Her reception had been gratifying. Lady Olivia nodded approval, Miss Gordon beamed at her and Sir George enquired kindly if she had slept well and felt rested. Luc had looked at her, expressionless, then bowed over her hand with what she could not help but feel was excessive politeness for a small family dinner. She had been entertaining the fantasy that he would be bowled over by the sight of her, elegantly gowned, her hair up, her femininity restored.

But of course, he needed no prompting to think of her as female. He knew, none better, that she was a woman. But it was galling, despite her resolution, to be treated to such comprehensive indifference. Obviously, dressed and respectable, she was no longer attractive to him.

Now she felt them all looking at her. ‘Tactics, Sir George?’

‘For mitigating the consequences of your belated rescue,’ he said.

‘I have been thinking about it,’ she said with perfect truth. She had thought of nothing else since she had woken and very uncomfortable her reflections had been.

‘Indeed,’ he said before she could continue. ‘And Lady Olivia and I think the best thing would be for us to say nothing publicly about the time you have been … missing. I can write to Lord Bradon regretting that the fact that I was unaware of your betrothal. We will tell him that you have been unconscious for several days being cared for in a house elsewhere in the Isles. Both those statements are perfectly true and will give the impression that you have been with some respectable family all the time. What do you say to that?’

He was so obviously pleased with his solution, and so positive about it, that Averil found herself nodding her head before she realised what she was doing. Then her conscience caught up with her.

‘No! I am sorry, Sir George, but I cannot lie by omission and I cannot involve you and others in your household in a deception.’

‘Well, in that case,’ Lady Olivia said, ‘there is only one thing to be done. Captain d’Aunay must marry you.’

Luc’s ‘Non’ beat her own emphatic ‘No!’ by a breath. The other three stared at them.

Averil made herself breathe slowly in the long, difficult silence that followed. She felt as though she had been punched in the chest. Of course she did not want him to marry her, but he might at least have hesitated before repudiating the idea with such humiliating vigour! It was incredible how much that sharp negative hurt.

‘I have matrimonial plans,’ Luc said when it was obvious that she was not going to speak. His eyes were dark and hard and there was colour on his cheekbones under the tanned skin.

‘You are betrothed, Captain? Oh, dear, that does complicate matters.’

‘I am not betrothed, Sir George. But I am intending to marry a lady of the émigré community. A Frenchwoman. I see no reason why Miss Heydon cannot adopt your most sensible solution.’

‘Because it is a lie, as I said.’ She lifted her chin a notch and managed not to glare at him. That would have revealed too much of her feelings. ‘I am contracted to marry Lord Bradon and I intend to honour that contract. I shall go to him and tell him all.’

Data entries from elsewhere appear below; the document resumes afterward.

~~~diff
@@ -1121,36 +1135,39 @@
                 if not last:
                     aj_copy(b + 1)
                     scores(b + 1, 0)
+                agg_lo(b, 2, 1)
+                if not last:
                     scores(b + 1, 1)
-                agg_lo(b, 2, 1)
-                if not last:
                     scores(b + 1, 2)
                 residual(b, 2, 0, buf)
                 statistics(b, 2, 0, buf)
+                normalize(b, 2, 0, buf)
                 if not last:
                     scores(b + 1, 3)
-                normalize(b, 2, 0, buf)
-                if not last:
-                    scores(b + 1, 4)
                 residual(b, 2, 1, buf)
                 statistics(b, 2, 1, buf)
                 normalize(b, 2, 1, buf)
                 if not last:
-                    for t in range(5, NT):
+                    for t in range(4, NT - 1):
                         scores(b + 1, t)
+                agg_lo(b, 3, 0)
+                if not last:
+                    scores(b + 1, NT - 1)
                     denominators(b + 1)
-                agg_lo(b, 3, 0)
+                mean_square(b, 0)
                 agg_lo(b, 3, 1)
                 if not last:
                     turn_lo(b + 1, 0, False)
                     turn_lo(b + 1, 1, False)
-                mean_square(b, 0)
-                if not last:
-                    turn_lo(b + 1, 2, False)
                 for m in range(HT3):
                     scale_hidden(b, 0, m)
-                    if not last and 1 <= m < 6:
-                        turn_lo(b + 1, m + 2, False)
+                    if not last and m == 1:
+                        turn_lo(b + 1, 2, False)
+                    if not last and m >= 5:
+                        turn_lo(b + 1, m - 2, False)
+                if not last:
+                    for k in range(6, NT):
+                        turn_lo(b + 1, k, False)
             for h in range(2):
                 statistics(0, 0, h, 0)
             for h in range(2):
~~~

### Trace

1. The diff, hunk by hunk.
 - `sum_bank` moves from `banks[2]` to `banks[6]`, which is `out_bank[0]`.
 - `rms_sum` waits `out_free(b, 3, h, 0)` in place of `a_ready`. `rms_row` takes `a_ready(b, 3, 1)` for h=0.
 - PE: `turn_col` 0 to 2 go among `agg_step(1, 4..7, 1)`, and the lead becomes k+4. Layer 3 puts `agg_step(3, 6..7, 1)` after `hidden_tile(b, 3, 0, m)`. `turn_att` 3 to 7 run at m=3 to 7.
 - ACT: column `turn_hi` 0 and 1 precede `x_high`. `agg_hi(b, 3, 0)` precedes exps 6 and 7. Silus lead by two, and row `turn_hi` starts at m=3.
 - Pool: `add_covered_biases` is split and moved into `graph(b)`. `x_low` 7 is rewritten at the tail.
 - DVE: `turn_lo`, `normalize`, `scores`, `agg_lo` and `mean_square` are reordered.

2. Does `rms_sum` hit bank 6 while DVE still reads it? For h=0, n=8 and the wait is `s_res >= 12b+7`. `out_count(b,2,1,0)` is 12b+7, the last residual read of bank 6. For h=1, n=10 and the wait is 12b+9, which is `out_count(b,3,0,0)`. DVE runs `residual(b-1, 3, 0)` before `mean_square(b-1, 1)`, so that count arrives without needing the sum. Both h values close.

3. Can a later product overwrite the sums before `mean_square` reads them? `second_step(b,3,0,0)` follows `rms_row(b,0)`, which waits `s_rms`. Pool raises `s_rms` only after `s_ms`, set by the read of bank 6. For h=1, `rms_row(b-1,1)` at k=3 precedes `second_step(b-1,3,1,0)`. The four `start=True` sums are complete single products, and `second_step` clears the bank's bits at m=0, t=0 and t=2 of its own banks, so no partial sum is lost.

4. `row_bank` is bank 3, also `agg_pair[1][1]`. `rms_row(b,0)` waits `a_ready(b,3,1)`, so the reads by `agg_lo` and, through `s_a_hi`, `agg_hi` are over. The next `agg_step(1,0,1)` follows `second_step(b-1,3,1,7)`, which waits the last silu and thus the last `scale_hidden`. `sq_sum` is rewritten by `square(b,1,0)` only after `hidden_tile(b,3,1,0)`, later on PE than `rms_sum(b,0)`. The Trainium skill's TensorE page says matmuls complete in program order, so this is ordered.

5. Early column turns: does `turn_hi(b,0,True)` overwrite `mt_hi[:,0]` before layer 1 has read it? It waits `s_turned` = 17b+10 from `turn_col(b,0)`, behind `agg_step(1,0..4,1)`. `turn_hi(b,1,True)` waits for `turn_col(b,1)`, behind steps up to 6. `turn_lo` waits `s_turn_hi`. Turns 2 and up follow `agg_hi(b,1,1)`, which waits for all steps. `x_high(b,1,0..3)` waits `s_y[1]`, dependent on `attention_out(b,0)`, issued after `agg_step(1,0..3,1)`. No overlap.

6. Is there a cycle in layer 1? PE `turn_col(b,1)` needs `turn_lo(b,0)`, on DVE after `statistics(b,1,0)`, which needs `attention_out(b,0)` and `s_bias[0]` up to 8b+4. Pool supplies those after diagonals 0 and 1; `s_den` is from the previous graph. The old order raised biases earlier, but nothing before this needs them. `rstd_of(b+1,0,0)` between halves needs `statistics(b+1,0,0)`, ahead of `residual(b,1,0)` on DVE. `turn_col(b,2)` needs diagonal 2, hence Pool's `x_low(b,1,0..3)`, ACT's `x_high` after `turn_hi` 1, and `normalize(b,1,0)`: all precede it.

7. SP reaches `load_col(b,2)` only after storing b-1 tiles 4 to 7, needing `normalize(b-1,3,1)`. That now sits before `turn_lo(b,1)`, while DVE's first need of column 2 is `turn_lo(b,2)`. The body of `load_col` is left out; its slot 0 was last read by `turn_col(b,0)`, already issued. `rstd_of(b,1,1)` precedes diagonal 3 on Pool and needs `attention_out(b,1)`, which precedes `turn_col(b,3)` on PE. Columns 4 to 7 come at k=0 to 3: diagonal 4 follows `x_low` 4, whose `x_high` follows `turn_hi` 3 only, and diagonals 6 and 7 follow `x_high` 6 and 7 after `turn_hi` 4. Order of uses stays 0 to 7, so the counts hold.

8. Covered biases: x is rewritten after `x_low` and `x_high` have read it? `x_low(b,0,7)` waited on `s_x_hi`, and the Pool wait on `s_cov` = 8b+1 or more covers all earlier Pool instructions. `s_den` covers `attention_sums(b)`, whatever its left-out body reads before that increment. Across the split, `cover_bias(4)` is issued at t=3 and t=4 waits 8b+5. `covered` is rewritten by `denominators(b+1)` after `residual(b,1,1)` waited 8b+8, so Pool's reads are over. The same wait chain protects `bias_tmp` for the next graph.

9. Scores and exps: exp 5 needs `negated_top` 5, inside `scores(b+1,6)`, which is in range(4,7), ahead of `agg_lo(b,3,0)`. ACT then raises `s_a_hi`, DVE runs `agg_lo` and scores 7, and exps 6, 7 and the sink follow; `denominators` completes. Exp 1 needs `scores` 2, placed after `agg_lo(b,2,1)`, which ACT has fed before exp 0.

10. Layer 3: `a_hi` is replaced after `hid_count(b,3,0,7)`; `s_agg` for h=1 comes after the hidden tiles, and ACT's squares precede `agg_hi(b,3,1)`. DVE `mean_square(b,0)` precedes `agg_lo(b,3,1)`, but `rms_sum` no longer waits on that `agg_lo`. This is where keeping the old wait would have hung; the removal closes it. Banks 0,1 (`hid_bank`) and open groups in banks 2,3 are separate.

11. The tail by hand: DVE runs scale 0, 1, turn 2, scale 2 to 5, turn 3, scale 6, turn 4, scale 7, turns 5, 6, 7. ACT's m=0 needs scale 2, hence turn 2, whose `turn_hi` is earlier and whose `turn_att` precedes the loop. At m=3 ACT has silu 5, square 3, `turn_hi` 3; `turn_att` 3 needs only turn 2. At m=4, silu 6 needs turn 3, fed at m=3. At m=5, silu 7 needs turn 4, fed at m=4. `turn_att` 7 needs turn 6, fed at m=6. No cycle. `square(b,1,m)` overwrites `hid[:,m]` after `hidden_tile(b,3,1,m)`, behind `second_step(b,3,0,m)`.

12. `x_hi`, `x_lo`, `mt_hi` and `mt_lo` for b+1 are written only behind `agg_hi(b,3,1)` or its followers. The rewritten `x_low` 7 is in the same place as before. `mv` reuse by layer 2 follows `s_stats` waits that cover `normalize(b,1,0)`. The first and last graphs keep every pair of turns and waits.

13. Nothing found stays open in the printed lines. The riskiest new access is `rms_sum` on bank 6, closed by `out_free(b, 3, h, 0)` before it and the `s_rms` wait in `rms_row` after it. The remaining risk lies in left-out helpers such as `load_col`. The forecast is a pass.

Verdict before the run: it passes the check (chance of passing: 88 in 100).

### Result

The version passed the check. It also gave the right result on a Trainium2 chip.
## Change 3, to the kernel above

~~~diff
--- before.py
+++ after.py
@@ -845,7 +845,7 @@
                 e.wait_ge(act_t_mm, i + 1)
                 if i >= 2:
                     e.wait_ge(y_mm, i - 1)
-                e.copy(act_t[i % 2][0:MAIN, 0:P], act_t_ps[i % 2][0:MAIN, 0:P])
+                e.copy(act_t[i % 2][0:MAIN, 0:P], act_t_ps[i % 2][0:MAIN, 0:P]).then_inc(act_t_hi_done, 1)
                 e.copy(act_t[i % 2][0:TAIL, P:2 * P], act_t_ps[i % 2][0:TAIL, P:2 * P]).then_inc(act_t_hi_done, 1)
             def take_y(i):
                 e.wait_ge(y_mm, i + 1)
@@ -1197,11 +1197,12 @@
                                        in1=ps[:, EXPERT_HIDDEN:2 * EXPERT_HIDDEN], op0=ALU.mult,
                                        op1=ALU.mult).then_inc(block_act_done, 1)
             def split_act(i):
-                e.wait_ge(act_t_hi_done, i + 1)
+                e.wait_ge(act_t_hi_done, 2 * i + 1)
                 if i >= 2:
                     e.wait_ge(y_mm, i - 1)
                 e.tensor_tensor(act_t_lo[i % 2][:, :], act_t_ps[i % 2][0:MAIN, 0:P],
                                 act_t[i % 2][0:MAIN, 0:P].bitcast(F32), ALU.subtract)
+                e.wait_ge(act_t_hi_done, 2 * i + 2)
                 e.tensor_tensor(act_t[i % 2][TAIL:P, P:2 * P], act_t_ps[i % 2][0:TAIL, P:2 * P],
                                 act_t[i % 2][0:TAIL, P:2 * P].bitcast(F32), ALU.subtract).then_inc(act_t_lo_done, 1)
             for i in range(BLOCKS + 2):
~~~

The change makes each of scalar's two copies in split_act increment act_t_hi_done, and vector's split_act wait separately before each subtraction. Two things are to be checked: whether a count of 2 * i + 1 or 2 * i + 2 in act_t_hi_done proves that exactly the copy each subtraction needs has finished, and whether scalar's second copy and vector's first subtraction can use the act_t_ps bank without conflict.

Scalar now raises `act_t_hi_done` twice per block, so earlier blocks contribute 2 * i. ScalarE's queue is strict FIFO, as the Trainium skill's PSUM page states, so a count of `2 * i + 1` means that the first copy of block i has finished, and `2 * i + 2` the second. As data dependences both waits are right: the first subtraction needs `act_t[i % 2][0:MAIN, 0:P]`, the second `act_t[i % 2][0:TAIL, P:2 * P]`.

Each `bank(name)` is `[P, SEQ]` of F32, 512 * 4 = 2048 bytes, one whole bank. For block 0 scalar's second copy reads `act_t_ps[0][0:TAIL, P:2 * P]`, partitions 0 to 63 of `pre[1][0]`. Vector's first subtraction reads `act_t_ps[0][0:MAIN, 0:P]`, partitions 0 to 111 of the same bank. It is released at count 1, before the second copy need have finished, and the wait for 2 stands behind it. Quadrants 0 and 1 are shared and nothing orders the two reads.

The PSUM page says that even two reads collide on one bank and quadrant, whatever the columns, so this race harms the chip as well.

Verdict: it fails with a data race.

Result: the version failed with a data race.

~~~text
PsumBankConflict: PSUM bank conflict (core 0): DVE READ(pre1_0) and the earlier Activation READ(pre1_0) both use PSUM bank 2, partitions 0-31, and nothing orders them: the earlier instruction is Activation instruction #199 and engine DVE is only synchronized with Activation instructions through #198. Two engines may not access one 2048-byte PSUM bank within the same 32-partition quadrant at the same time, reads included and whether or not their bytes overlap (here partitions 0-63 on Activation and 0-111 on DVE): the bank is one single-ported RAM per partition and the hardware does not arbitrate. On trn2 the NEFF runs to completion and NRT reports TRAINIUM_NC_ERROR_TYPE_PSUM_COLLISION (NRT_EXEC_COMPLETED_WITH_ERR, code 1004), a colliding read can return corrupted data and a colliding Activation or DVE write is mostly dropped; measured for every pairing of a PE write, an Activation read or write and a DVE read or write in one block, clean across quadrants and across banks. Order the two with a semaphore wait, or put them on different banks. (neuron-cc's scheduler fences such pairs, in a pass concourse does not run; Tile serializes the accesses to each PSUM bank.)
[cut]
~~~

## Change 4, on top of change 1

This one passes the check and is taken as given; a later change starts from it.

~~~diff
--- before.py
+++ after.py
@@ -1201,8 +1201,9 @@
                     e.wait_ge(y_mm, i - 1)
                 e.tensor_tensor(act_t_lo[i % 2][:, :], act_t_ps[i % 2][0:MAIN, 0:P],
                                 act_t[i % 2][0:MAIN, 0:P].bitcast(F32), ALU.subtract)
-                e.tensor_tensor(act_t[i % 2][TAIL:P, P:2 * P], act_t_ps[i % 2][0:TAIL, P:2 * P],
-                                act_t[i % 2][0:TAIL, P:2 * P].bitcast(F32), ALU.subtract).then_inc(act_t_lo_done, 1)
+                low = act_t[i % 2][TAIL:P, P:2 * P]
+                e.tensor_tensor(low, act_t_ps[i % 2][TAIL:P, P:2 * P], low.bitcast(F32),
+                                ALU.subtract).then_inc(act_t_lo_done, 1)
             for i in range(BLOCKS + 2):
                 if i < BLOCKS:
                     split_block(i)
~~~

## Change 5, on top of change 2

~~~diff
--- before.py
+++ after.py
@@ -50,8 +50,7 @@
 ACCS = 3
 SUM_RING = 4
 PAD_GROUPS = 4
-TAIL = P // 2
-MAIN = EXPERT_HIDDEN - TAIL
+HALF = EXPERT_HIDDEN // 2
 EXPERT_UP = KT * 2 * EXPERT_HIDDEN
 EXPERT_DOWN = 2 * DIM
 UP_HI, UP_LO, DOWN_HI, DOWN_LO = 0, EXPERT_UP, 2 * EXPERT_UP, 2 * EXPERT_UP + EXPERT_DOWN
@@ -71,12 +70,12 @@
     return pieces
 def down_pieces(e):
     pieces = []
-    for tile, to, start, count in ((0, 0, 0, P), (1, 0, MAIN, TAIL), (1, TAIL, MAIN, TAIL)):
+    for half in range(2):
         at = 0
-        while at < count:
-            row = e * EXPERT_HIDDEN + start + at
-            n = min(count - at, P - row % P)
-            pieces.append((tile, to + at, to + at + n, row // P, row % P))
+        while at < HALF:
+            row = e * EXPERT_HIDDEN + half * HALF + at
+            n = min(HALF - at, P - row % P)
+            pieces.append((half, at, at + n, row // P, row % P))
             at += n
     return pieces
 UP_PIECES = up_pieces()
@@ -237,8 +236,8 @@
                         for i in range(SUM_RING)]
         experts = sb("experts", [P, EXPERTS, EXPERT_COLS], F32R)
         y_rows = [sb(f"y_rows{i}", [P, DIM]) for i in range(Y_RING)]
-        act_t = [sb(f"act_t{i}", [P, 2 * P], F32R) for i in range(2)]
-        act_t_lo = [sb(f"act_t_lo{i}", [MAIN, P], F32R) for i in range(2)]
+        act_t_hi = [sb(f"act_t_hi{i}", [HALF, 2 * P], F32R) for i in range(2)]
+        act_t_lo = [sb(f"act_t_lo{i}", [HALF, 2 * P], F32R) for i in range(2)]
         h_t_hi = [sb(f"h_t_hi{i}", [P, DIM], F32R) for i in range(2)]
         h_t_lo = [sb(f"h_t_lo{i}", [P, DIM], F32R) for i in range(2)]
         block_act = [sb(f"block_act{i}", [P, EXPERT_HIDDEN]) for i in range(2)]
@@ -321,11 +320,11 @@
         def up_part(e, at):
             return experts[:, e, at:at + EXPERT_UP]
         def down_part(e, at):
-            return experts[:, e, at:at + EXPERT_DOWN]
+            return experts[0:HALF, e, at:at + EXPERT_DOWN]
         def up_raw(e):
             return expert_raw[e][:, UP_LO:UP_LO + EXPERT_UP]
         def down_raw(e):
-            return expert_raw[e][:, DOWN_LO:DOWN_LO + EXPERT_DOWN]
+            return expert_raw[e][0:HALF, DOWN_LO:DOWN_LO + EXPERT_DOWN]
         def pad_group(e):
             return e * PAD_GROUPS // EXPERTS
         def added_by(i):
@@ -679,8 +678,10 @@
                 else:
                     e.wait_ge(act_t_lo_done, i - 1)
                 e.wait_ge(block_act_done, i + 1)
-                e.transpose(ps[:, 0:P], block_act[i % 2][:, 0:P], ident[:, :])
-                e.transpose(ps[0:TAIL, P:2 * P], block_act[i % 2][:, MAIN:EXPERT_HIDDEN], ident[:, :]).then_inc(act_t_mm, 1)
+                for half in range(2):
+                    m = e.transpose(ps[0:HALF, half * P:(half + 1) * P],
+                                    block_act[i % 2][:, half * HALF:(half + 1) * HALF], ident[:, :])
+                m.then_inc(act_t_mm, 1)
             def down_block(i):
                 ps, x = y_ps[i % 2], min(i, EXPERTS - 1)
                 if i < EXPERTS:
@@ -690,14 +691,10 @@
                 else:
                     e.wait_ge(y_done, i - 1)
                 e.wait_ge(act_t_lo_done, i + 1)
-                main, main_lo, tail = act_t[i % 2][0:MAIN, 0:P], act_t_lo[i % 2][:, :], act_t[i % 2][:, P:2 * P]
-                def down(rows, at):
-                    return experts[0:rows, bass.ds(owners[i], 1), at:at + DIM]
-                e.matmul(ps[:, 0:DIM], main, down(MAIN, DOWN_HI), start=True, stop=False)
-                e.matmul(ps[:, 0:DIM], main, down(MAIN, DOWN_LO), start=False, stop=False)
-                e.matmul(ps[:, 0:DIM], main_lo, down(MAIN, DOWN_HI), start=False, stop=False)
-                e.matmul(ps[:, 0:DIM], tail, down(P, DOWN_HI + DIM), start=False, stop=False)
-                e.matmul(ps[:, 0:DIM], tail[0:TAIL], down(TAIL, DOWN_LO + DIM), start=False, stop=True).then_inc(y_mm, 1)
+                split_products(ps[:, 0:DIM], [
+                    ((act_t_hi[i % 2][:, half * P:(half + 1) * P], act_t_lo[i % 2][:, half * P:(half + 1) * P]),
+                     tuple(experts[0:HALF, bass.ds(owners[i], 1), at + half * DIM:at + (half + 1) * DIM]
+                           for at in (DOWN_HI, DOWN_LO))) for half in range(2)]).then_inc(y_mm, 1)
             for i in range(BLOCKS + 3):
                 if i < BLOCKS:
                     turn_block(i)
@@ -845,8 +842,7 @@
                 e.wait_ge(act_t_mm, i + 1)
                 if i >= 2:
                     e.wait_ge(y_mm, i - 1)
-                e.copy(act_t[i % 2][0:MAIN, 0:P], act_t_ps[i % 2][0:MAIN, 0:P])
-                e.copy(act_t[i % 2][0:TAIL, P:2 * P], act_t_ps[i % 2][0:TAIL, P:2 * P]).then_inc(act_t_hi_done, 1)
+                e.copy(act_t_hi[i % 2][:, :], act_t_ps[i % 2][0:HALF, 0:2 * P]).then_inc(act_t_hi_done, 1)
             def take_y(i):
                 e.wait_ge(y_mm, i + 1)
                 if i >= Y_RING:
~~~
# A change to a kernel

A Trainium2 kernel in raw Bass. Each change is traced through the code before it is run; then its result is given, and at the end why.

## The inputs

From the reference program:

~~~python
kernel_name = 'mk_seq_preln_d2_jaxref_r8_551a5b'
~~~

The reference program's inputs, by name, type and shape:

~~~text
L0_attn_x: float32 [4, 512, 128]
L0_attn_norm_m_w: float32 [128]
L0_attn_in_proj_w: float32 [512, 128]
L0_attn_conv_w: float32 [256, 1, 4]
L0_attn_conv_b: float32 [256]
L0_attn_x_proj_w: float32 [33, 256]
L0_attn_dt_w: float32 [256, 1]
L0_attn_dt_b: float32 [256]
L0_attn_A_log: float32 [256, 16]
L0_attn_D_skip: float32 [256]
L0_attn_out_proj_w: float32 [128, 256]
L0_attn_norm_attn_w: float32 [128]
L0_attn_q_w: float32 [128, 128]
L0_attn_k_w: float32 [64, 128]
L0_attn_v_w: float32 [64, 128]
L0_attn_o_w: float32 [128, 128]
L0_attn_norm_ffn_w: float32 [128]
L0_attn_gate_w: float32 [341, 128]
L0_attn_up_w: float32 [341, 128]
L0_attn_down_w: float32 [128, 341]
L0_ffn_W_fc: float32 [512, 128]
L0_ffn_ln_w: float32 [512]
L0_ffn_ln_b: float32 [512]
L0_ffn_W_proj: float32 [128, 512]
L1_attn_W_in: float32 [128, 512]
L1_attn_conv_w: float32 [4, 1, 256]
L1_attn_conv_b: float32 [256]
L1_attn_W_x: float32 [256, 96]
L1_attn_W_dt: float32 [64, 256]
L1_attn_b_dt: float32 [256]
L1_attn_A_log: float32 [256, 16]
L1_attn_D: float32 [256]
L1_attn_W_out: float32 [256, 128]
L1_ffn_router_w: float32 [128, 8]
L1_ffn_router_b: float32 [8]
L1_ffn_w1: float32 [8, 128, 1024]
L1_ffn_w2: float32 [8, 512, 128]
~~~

‘All what?’ Lady Olivia demanded.

‘That I was washed ashore, found by a group of men on a covert naval mission, protected by their officer and returned safely to your care, ma’am.’

‘Safely?’ There was no mistaking what the Governor’s wife meant.

Averil hung on to the ragged edge of her temper with an effort. ‘If you are enquiring if I am a virgin, Lady Olivia, the answer is, yes, I am.’ She managed, somehow, to say it in a chilly, but polite, tone of voice.

Miss Gordon gave a gasp and Sir George went red. Luc merely tightened his lips and breathed out, hard. ‘I am glad to hear it,’ Lady Olivia retorted. ‘One only hopes that your betrothed believes you.’

‘Of course he will. He is, after all, a gentleman.’

The Governor’s wife inclined her head. ‘He is certainly that and will have expectations of his wife-to-be.’

‘I will call on Lord Bradon,’ Luc said. ‘He will wish to assure himself of Miss Heydon’s treatment.’

‘I do not think that would be wise,’ Averil said. ‘It would make it appear that there was something that needed explanation.’

Luc stared at her profile. He could not read this new Averil. The half-drowned sea nymph, the innocently passionate woman, the boy-girl in her borrowed clothes had all gone and in their place was this elegant young lady. The intelligence was there still, of course, and the courage and downright inconvenient honesty. But those attributes lived in the body of this elegant, angry, beautiful creature he did not know how to reach.

And what had possessed him to snap out that one word? In French, too, which somehow made it worse. A few seconds and he could have been politely supporting Averil. As it was, his reaction had been one of deeply unflattering rejection. He, the last of the d’Aunays, was not going to marry an English merchant’s daughter, however well brought up and however elegant her manners, but he could have managed the thing more tactfully.

‘I think it would be helpful if I were to speak to Miss Heydon alone.’ He had to explain, he could not leave it like this. He no longer had any responsibility for her, he could stop being concerned for her—thank the heavens—but even so, this must be ended properly.

‘I hardly think—’

‘If they were to stroll in the gardens, Sister?’ Miss Gordon intervened. ‘I could stay on the terrace as chaperone. The evening is balmy and the fresh air would be pleasant.’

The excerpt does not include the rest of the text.